Evan, who owns the farm with his partner Rachel, was kind enough to spend an inordinate amount of time educating someone (me) who was only buying one tray of discounted starts. Several of the ones I chose from their almost overwhelming selection are of Eastern European origin, with names like De Barrao Black Ukrainian, Kosovo, and Malakhitovaya Shkatulka. The ones with less exotic names sound no less enticing – Chocolate Cherry, Black Zebra, Chocolate Stripes.

I carefully placed little tags next to each start so I could assess the varieties for future planting, but now there are a few mystery plants…the sometimes frustratingly persistent ink of a Sharpie marker has no UV resistance whatsoever =\

I also don’t know what variety of tomato these are; they popped up voluntarily in a compost bin:

The first round of potatoes is in, and the yield is not overwhelming but better than my previous efforts.

I did not know this before, but “potatoes,” like most of our roots and tubers, are things we plant and care for in order to keep the tunneling moles well nourished. Kidding, but not entirely; I’ll explain in the next post.

Heeler dog: possibly the most important animal on a small farm

Red Heeler mixA hawk just killed one of our Welsummer chicks, but Daks, our Red Heeler mix, got there in time to prevent the hawk from getting a meal out of it, so it won’t start to see our field as the Easy Chicken Place.

When Teri found the dead bird, Daks was lying next to her, guarding. Then we had to find the other chickens, who had scattered to hiding places and would be vulnerable when they came out alone looking for their flock.

Daks came through again; he knows what “Where’s the chicken?” means, and guides us to their hiding places so they can be herded back to the relative safety of their group.

The amazing thing about all the stuff he does to help us – watching the sky for hawks and driving them off (usually before they do any harm), finding lost birds, etc. – is that we haven’t overtly trained him to do these things; he figures out what we’re trying to accomplish and jumps in to help.
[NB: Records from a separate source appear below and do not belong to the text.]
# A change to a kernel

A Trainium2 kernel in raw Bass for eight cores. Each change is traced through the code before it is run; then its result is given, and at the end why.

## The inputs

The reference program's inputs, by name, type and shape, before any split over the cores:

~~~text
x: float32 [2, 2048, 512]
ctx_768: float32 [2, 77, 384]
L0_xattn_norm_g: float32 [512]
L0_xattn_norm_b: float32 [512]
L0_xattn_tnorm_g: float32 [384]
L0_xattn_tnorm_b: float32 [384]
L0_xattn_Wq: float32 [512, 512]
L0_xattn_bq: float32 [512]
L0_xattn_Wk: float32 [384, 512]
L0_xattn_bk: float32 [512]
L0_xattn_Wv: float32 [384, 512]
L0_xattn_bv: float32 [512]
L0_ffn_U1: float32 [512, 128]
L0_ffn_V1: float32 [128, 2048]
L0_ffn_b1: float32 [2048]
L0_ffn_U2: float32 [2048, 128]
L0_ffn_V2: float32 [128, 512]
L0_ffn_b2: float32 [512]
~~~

For instance, watching for hawks – Daks noticed that Teri and I would run out clapping our hands and shouting whenever a hawk circled the field, and he just took over, and now works hard all day long to keep everyone safe. A few weeks ago he treed a big tomcat who was prowling around near the chicken coop, and once he came charging up barking and snarling at just the right moment to drastically change the dynamic when an Up To No Good (semi)human trespasser was starting to get aggressive with me after I foolishly confronted him unarmed.

Daks was rewarded with chicken feet (crunchy dog delicacy!) and entrails for his good work today.

But it’s still sad dressing out a beautiful little 1-lb chicken who would have grown up to lay big, chocolate-brown eggs…especially when it happens before breakfast!